Antibiotika im Stall

Keine Massentierhaltung ohne Medikamente
Sehr viele Hühner in Bodenhaltung

In der Bodenhaltung leben tausende Hühner dicht an dicht in einem geschlossenen Gebäude. Ansteckungsgefahr: Sehr groß.
© branex / Fotolia

In der industriellen Tierhaltung werden die Tiere an die Haltungsform angepasst. Auf möglichst wenig Platz, in möglichst kurzer Zeit und mit möglichst wenig menschlicher Arbeitskraft sollen sie wachsen, Milch geben oder Eier legen. Schnelle und hohe Leistung ist das wichtigste Kriterium für die Zucht und darauf ist die Fütterung ausgelegt. Dazu kommen die enge Haltung vieler Tiere in einem Stall und die hygienischen Zustände. Diese Haltung macht die Tiere krank.

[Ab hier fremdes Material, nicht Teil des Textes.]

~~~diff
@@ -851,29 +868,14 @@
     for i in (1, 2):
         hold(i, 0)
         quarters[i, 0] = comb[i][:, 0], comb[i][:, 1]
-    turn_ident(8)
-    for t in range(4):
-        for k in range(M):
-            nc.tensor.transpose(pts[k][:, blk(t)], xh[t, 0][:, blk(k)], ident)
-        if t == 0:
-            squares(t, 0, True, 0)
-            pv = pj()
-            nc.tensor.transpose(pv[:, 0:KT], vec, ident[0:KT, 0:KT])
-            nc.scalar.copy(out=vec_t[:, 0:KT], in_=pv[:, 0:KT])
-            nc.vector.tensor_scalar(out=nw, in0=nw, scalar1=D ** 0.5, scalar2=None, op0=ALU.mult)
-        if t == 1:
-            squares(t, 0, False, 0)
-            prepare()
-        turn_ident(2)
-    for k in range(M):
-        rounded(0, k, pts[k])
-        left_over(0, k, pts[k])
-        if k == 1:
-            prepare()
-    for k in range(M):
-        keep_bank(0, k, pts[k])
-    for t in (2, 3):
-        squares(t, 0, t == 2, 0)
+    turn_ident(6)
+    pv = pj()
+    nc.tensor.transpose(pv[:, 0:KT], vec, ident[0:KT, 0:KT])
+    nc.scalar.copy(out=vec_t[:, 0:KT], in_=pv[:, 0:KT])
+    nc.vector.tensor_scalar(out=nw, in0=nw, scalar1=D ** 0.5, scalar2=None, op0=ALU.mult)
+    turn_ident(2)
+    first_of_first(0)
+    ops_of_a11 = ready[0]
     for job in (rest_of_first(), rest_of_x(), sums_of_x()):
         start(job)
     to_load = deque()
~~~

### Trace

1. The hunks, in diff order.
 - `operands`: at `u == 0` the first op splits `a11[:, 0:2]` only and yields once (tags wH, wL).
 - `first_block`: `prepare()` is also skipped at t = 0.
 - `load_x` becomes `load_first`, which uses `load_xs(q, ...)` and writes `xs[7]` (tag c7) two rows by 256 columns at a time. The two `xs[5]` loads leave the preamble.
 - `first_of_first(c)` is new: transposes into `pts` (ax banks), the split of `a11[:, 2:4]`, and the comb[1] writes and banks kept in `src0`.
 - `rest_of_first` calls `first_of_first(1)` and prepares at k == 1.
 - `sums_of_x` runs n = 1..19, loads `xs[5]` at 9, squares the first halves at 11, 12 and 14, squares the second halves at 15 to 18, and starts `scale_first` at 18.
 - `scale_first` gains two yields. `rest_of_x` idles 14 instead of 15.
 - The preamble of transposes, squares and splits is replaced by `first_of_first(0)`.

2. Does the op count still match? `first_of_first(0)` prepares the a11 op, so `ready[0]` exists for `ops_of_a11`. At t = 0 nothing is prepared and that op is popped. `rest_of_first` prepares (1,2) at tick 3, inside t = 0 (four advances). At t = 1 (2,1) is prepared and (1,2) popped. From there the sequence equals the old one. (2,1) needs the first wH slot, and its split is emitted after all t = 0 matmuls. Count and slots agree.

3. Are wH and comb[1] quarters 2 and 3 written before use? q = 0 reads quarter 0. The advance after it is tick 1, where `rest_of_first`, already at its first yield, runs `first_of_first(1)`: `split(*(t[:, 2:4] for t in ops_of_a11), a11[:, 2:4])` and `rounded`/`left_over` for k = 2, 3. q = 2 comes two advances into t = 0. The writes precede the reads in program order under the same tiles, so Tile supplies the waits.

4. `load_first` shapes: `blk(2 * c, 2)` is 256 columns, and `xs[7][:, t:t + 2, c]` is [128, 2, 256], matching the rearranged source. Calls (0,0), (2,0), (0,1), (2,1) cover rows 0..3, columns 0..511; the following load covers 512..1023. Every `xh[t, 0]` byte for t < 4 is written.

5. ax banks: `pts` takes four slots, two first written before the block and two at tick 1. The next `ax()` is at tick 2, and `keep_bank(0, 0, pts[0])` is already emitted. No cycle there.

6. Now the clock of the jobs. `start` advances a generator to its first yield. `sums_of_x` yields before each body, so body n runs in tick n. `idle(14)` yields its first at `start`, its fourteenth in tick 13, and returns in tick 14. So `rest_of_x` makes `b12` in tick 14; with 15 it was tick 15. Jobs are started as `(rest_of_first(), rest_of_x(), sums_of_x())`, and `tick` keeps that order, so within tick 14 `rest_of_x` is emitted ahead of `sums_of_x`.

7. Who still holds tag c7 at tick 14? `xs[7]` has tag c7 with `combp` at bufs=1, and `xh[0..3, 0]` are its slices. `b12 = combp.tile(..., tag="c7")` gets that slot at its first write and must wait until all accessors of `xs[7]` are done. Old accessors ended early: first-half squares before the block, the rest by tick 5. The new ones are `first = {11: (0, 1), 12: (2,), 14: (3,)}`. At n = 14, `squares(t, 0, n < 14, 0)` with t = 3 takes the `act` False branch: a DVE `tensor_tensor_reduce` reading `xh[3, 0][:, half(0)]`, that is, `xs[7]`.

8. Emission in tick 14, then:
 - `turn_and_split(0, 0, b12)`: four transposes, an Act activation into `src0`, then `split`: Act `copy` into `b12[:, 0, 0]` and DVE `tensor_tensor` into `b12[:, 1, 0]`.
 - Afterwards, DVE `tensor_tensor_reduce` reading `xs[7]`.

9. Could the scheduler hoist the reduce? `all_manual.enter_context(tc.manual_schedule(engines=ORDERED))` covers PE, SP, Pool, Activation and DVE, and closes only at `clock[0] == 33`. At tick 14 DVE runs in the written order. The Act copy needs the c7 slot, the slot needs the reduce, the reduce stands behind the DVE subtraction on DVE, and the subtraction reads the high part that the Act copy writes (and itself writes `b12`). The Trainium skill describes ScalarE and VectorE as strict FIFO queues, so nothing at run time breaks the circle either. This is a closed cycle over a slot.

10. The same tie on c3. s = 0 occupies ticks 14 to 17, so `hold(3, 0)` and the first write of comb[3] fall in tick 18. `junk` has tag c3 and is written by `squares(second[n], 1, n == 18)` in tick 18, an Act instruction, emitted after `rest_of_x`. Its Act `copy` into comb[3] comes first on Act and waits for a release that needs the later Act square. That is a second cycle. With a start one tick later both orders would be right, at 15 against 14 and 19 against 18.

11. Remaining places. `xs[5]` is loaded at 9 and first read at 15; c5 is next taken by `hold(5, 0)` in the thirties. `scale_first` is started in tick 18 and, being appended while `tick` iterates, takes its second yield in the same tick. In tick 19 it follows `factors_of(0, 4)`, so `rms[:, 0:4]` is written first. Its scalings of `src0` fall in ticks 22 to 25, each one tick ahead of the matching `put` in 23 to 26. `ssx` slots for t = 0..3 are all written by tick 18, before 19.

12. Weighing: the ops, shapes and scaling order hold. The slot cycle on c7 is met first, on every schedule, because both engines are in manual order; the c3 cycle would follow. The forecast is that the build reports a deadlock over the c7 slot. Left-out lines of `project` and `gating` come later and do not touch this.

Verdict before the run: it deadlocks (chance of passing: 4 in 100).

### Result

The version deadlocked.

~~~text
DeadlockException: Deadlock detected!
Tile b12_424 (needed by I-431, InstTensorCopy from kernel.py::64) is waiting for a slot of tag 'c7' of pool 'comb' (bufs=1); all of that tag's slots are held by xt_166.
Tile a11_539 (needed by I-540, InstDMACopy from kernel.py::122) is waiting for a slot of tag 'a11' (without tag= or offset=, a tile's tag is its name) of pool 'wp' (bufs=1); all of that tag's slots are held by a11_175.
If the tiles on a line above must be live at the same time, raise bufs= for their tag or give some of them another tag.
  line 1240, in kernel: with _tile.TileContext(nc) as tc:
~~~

Diese Form der Tierhaltung funktioniert nicht ohne Medikamente. Antibiotika, Mittel gegen Parasiten, Hormone, Psychopharmaka und Schmerzmittel sind Alltag in den Ställen. Ohne sie würden die Tiere in dem System nicht "funktionieren". Wer dagegen Tiere gesund und tiergerecht hält, kommt mit sehr viel weniger Medikamenten aus. Die Auseinandersetzung um Tierarzneimitteln ist daher eine Auseinandersetzung um das System der Tierhaltung insgesamt. Und sie ist dringend notwendig, denn der massive Einsatz von Arzneimitteln in den Ställen bedroht zunehmend auch die Gesundheit der Menschen.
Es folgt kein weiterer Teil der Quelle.